Настя в растерянности. Зачем люди заводят собак? У её поволжской бабушки-шофёра когда-то была собака. Очень большая собака лайка очень долго была. Чуть ли не двадцать лет. Настя ещё успела застать её старость. Его. Большой лайки Бурана. Он уже с трудом ходит по двору, почти ослепший, почти закрывший свои татарские лаичьи глаза, почти оглохший, пошатываясь и рыча не для острастки, а предупреждая: «Я иду! Ни черта не вижу, ни черта не слышу. Даже уже, чёрт возьми, ни черта не обоняю! Но я иду, я делаю обход, не будь я большая собака, чёрт побери сто тысяч чертей! И потому это… Аккуратней, родня, не наступите мне на лапу». На всё ещё мощную, крупную, широкую, породистую лапу. Он терпит поглаживания малышни, как терпит «эта Павловская» Анины расчёсывания седых спутанных волос. Морщась, но с любовью.
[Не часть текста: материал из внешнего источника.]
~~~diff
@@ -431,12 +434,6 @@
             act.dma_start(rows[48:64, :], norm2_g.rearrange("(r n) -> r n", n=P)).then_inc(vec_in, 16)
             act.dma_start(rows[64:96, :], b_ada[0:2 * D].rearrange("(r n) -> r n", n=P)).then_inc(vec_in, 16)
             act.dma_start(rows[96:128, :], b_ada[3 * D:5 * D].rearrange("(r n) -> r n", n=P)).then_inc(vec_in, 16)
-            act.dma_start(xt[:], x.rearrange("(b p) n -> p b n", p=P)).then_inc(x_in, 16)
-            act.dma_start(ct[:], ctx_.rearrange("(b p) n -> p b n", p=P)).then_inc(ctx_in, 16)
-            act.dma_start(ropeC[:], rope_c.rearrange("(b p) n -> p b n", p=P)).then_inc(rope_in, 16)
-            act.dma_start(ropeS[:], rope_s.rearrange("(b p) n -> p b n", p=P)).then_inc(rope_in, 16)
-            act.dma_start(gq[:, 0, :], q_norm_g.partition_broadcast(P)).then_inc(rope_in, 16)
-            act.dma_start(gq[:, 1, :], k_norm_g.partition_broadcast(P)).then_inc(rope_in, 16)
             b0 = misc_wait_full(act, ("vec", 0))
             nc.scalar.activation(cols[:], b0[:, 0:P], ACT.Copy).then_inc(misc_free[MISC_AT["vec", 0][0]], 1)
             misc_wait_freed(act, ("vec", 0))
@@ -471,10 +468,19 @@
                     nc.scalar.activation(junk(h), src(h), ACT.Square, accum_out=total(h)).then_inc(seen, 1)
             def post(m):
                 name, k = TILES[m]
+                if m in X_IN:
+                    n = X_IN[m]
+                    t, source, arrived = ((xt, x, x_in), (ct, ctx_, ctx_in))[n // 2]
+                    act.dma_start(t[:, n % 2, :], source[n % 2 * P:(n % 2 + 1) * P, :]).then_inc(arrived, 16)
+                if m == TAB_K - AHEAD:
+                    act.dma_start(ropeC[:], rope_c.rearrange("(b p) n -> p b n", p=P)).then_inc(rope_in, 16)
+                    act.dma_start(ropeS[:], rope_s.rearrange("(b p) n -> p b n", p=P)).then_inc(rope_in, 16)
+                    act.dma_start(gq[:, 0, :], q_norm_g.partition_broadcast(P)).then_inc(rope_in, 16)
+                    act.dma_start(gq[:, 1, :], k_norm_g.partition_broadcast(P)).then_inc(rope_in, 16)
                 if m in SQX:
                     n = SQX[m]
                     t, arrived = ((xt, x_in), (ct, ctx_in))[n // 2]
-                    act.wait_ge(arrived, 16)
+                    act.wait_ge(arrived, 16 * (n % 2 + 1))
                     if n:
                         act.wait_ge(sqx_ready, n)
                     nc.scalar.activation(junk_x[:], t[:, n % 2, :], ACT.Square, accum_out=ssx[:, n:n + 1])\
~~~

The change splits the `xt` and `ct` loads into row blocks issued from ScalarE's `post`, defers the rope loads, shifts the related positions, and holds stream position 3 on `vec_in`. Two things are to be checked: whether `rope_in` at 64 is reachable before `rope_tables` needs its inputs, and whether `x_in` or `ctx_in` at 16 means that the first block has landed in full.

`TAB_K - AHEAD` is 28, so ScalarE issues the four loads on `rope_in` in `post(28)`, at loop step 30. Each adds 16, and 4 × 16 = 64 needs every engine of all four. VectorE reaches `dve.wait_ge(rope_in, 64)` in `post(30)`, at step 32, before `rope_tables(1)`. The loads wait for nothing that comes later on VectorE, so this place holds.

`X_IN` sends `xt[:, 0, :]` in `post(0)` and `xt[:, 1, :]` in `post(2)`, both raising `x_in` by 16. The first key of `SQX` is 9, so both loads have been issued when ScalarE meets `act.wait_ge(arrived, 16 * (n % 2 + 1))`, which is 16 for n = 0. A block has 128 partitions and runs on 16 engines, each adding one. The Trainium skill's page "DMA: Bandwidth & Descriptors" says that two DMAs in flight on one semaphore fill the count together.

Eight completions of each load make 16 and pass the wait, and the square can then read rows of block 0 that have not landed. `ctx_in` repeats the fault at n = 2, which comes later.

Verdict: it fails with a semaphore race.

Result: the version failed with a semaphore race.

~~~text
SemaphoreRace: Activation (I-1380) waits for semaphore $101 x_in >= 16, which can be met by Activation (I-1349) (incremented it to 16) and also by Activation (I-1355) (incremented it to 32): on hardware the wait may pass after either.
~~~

Как-то он ложится под старую яблоню и уже не может встать на обход. Бабушка-шофёр кормит его с ложечки сырым яйцом, поит его с ложечки козьим молоком и даже водкой. Потому что у него «ещё и кишечник». Моет ему под хвостом тёплой водой из нагретой солнцем бочки. Скармливает ему, нарезая на тонюсенькие кружевные кружочки острым перочинным ножиком, с которым ходит по грибы, почти целую палку дефицитной вкуснейшей московской колбасы, уже чуть тронутой белесоватым налётом, – небывалой роскоши для уездного Поволжья, где мясо по талонам, а из консервов лишь «Завтрак туриста», – привезенной роднёй из русской столицы и русских Южной и Северной Пальмир,[50] чтобы «дети ели». Но детям для Бурана не жалко. Они пожертвовали бы для него гораздо большим, чем дурацкая палка дурацкой вкусной московской колбасы. Он вяло жуёт и с трудом глотает. Кажется, что не потому, что хочет колбасу, а из уважения к бабушке-шофёру, в благодарность: мол, оценил-оценил, не плачь, старуха, чёрт побери твои слёзы! Она сидит рядом с ним почти сутки, покачивая старого пса, как малое дитя. А когда Буран умирает, бабушка-шофёр сама хоронит его тут же, в саду, недалеко от яблони, и не заводит собаку, потому что «заводить одну собаку после другой, лишь бы была, так же глупо, как после погибшего мужа тут же кидаться на поиски другого, лишь бы был. Собаки, как и люди, либо случаются сами, либо больше с тобой не случаются. Случится – заведу. Только вот уже лет десять не случается со мной собака. И, возможно, не случится никогда. Но это совершенно не важно. Потому что у меня была собака. Была моя большая собака. И был мой большой мужчина. Не важно, сколько времени. Он был, мой единственный мужчина. И, потому что он был, теперь есть вы».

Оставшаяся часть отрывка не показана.